More and more Chinese students are studying in Japan as it becomes easier for them to get visas, These days the majority of qualified students that apply for student visas get them. In the past many of them were rejected because of immigration restrictions put in place in the early 2000s after reports of Chinese students committing crimes to cover tuition and living expenses.

Chinese students entering Japan must have at least an elementary understanding of Japanese and a residence qualification authorization certificate — a document that used to be hard to get but is much easier to get now as Chinese have become wealthier and are able to prove they have enough money to cover their expenses. In China, there is high demand for Japanese language classes to meet to minimum requirements for entry to Japan.

Chinese College Coaching Service in China

The college consulting industry in China, Dan Levin wrote in the New York Times, “with numerous agencies promising to make Chinese student’s academic dreams come true, often through questionable practices. One company, Best Education, has offices across China and charges clients an average of 500,000 renminbi for writing clients’ essays, training them for the visa interview at the U.S. Embassy in Beijing and providing career guidance. “The students just supply their information and we do all the work,” said one representative, who requested anonymity to protect his job. Best Education offers a 50 percent refund if an applicant is rejected by the student’s chosen schools.” [Source: Dan Levin, New York Times, May 20, 2011]

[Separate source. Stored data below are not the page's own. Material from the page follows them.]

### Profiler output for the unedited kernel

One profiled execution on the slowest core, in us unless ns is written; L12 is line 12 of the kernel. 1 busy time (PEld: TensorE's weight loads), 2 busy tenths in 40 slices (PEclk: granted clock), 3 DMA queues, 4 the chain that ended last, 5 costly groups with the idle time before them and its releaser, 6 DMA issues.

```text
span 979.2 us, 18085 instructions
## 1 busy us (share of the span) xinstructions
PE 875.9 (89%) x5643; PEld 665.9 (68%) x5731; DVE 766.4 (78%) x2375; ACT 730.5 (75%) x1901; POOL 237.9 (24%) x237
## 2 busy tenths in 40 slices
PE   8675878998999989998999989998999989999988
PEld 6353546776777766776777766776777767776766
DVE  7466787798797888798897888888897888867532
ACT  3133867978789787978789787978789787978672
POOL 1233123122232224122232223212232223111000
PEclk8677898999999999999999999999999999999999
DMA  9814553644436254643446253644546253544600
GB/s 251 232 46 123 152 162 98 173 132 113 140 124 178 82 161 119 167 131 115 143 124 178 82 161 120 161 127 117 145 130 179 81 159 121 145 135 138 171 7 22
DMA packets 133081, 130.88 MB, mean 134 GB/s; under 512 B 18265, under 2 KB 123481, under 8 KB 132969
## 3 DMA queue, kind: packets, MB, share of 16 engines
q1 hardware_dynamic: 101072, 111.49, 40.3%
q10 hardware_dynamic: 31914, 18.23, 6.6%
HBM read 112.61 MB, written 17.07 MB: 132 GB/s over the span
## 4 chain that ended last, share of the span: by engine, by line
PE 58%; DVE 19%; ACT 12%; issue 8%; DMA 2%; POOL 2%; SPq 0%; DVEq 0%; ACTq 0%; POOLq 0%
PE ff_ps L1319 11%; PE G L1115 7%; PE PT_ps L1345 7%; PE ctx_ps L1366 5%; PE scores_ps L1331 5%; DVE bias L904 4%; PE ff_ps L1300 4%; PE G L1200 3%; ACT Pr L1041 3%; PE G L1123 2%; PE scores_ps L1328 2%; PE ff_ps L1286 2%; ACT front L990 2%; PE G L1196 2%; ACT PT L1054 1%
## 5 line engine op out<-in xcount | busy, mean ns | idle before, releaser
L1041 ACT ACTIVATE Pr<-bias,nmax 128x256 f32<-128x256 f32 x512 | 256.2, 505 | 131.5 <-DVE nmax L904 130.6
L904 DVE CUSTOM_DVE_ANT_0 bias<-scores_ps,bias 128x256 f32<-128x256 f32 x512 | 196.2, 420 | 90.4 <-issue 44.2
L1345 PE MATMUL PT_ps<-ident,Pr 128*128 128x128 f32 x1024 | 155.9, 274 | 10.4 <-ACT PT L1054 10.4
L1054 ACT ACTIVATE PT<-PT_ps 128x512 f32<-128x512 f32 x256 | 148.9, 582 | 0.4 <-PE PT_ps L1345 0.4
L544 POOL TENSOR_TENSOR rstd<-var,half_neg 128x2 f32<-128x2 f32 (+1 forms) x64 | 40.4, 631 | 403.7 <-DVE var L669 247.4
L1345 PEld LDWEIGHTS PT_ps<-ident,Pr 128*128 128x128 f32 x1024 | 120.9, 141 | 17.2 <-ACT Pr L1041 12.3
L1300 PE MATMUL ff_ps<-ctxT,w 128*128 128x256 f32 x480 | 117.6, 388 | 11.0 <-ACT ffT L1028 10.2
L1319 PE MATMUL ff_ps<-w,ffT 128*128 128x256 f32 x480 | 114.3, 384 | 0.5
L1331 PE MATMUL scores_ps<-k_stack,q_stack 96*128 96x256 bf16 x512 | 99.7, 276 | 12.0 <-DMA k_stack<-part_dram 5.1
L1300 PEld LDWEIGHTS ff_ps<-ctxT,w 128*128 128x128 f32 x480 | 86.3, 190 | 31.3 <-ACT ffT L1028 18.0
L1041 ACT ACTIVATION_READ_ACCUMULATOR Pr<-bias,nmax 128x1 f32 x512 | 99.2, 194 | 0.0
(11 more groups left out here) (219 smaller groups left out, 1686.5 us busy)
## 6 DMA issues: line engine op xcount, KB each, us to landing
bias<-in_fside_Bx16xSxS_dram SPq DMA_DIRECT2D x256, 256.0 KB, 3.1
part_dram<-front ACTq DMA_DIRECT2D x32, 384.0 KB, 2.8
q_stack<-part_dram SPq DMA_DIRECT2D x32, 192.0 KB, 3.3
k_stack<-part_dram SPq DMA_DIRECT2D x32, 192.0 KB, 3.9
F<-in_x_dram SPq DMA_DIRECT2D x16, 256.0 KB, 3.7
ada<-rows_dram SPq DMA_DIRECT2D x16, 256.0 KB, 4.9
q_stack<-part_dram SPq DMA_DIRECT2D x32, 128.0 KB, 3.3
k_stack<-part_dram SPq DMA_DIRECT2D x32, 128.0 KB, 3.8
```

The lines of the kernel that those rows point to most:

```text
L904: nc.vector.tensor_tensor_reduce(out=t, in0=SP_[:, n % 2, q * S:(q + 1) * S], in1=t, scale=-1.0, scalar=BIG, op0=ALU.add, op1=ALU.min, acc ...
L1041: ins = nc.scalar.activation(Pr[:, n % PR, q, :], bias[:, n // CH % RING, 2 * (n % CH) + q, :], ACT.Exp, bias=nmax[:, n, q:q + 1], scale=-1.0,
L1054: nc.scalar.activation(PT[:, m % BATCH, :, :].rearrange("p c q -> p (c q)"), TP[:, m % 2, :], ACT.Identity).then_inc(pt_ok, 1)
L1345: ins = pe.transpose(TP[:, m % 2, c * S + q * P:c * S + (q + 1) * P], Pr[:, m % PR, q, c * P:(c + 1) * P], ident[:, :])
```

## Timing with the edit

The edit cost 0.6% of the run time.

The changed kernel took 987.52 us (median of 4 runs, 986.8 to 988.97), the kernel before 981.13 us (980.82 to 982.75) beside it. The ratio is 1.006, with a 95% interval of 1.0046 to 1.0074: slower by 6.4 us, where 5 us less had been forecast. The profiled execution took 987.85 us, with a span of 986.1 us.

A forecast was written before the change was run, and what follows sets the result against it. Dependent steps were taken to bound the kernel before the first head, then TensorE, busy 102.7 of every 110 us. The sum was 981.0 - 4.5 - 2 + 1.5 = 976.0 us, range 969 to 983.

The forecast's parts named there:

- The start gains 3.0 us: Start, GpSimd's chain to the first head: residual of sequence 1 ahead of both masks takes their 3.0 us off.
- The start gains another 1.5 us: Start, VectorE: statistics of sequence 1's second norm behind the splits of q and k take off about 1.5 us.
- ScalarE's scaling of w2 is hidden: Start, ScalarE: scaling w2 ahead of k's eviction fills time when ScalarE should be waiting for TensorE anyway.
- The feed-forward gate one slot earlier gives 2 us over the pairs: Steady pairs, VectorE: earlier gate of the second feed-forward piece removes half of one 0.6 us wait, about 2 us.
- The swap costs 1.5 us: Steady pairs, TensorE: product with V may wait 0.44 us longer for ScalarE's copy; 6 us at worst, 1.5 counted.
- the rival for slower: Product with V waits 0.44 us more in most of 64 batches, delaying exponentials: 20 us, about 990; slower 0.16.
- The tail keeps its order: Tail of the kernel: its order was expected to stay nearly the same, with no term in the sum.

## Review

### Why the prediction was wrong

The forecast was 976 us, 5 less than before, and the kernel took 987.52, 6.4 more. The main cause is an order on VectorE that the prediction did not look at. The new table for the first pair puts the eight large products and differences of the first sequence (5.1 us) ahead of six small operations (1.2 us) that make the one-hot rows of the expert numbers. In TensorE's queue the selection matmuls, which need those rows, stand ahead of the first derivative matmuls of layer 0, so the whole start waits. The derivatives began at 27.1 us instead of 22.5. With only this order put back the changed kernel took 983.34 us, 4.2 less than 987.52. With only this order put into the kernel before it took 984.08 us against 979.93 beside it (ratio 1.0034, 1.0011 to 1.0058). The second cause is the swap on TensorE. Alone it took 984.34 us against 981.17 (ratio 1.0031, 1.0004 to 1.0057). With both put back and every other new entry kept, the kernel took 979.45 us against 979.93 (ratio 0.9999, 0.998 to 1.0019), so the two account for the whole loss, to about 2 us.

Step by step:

“Chinese agencies may not want to alert colleges to their involvement, because applications that clearly appear to come from agencies are rejected by U.S. colleges, but the agencies promote their success in Mandarin. The Future Boshi Overseas Education Agency in Beijing gives a tally on its Web site of clients admitted by each university, including two to Harvard in 2010 and one in 2011.Reached by telephone, an agency representative said the company did a lot more than just polish résumés. “If a client’s English is poor, our trained professionals can write the essay to make sure it looks perfect,” she said, speaking on the condition of anonymity to avoid repercussions from her employer.”

“The industry’s aggressive practices have been condemned by many American colleges, which say they disapprove of students’ families hiring consultants. “Students have a responsibility to identify their own path toward future goals, rather than keying in how to get into a certain school,” said Barbara Knuth, the vice provost at Cornell University in New York State, who oversees undergraduate admissions.”

“Harvard said in an e-mail that it “reviews every application individually and has no interaction” with college admission consulting firms, “though we are certainly aware of their existence.” The University of Pennsylvania, which accepted Ms. Lu from Shenzhen, did not respond to requests for comment. Despite the universities’ unease with these practices, application consulting has proved too profitable to ignore.”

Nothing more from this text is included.